It’s never made sense to me; some guy sitting in his lounger in front of television enjoying a Coors Light, yells out to his wife: ”I hate them queers! I’d kill one if they ever tried to put the make on me!”. As if.
In 2004, polls showed that most Americans opposed Marriage Equality, with only 31% in favor, according to the Pew Research Center. Today, those numbers are reversed: 61% support same-sex marriage, while 31 percent oppose it.
The fascinating thing is is that support for Marriage Equality has increased across different generations, political affiliations and religious faiths. Even with White Evangelical Christians support for same-sex marriage has grown from 11% a decade ago to 29% in 2019, according to Pew.
50 years after police raided the Stonewall Inn, bringing two days of riots that became a catalyst for the modern Gay Rights Movement, a record number of LGBTQ candidates have been elected to Congress. Colorado elected the country’s first openly gay governor, Chicago has a lesbian mayor and the first openly gay Democratic candidate is running for president. Yet, LGBTQ Rights are under threat in Donald Trump’s America, leaving me to wonder what drives the president, his cronies and his acolytes to be working so hard to roll-back rights for queer people. Could it be that there are so many closet cases?

It’s no surprise that many studies have explored the reasons behind homophobia. One interesting study, conducted in 2012, presented evidence of a possible link between implicit homosexuality and homophobia. Putting it simply; a closeted gay man is more likely to be anti-gay. Surprising no one.
Published in the Journal of Personality and Social Psychology, the study found there are higher levels of homophobia in those who have unacknowledged attraction towards the same sex.
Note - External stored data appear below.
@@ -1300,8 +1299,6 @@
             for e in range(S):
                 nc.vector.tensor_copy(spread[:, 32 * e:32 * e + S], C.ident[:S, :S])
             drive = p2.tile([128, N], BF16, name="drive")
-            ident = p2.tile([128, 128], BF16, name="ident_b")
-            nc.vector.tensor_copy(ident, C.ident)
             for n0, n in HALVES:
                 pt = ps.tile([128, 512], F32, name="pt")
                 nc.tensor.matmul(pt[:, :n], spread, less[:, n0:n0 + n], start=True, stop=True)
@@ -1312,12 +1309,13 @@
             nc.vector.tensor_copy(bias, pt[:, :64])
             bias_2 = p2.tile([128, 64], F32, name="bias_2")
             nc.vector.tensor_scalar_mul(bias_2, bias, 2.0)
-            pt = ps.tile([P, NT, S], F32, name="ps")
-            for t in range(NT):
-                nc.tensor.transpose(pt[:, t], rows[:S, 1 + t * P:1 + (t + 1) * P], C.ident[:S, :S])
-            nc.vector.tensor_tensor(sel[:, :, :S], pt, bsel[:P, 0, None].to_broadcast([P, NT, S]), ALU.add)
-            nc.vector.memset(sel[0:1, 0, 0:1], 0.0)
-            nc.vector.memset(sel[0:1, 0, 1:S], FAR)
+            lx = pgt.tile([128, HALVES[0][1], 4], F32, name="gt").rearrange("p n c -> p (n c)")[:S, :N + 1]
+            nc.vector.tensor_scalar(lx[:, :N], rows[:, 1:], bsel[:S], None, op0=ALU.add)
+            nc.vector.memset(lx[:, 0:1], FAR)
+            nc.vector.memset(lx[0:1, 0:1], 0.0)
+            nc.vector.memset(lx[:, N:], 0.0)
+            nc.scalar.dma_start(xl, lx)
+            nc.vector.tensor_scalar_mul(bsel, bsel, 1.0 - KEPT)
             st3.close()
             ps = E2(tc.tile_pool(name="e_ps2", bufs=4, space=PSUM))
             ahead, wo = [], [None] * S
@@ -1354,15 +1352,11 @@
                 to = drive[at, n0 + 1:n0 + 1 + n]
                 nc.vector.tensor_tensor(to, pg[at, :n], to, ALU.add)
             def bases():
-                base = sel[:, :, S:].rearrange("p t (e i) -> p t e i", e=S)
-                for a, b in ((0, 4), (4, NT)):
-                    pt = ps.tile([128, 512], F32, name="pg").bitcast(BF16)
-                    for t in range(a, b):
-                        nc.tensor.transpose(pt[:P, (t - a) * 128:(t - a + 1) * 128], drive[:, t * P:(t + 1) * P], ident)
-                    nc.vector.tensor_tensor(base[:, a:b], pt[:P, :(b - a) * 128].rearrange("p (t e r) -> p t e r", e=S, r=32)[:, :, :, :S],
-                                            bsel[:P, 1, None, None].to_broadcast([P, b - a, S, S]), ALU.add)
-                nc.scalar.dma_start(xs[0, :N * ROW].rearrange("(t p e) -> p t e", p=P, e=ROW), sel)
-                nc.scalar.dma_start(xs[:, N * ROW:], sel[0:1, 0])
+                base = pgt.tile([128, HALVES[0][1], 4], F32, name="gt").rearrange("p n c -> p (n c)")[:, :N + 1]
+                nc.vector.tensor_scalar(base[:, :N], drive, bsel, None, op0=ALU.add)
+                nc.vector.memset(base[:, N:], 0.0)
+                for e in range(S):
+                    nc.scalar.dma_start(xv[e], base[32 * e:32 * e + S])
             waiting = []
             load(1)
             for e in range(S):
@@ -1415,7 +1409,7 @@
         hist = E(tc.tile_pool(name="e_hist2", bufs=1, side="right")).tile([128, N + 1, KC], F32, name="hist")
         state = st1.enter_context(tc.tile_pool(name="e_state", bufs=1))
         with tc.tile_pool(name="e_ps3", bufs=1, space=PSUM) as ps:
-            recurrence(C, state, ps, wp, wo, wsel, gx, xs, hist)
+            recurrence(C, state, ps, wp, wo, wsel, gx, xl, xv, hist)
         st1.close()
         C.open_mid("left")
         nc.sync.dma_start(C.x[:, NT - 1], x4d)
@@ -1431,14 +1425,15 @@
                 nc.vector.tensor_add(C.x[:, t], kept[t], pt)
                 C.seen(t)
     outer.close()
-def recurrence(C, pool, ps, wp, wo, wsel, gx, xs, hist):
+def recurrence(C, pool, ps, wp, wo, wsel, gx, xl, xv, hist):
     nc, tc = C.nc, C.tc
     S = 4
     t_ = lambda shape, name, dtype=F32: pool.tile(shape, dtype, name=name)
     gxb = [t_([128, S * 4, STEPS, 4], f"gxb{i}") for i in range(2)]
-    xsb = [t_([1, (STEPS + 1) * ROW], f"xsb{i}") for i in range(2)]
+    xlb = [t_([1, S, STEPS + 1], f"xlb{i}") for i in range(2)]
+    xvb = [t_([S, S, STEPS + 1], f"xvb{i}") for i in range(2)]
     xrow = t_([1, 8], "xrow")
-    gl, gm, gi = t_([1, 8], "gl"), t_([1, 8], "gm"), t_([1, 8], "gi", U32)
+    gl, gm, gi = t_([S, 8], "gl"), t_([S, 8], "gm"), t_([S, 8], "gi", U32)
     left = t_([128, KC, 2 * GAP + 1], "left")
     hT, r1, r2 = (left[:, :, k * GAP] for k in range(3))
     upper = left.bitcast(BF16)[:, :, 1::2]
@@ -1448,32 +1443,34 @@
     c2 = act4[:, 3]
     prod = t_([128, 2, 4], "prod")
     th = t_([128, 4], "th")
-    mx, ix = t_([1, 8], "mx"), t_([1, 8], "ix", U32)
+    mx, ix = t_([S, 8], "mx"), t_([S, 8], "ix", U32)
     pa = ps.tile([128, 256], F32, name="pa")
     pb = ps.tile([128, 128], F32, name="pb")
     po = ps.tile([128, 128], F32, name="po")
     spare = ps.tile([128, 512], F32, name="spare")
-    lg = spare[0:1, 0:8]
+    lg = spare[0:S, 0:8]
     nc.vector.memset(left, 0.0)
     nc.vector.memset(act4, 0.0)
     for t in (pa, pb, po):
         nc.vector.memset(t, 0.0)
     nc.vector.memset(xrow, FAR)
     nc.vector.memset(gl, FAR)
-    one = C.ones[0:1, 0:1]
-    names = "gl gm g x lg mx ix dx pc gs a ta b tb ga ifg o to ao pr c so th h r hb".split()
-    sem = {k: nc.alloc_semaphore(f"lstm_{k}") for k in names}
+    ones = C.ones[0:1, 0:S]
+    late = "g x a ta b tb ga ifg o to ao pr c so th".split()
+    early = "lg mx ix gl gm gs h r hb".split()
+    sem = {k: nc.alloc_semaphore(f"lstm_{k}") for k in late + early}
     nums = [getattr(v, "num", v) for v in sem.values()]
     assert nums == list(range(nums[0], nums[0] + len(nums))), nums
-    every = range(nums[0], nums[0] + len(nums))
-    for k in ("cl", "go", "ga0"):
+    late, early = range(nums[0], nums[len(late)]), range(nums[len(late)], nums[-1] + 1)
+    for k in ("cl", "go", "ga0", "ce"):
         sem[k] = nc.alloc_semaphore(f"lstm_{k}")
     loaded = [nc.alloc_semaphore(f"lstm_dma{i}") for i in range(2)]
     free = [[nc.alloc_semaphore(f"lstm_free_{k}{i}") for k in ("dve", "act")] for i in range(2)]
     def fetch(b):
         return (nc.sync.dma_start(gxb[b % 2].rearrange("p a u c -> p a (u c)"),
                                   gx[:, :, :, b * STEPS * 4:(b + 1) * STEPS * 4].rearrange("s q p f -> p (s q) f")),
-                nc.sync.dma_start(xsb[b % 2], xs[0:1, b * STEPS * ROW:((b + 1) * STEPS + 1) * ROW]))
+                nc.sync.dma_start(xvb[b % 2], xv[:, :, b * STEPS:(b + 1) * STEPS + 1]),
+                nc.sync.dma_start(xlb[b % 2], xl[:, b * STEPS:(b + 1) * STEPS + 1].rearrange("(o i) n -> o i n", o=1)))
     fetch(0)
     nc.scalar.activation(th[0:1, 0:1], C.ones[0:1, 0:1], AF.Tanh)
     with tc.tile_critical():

These levels were exacerbated when the parents of those people also held homophobic attitudes and people who come from authoritarian homes.
People who identify as straight, but in psychological tests show a strong attraction to the same sex, may be threatened by LGBTQ individuals because they remind them of themselves, or rather, what they keep hidden.
According the study:
In many cases these are people who are at war with themselves, and they are turning this internal conflict outward.
A previous study from 1996 found that homophobic yet self-identified straight men showed an “increase in penile erection” in response to gay male porn – significantly more so than non-homophobic heterosexual men.

I wonder if Vice President Mike Pence gets a boner from Calvin Kline underwear ads, or if Wilbur Ross sneaks a peek at GayTube, or if Eric is sometimes sneaking in the bathroom while Don Jr. is showering?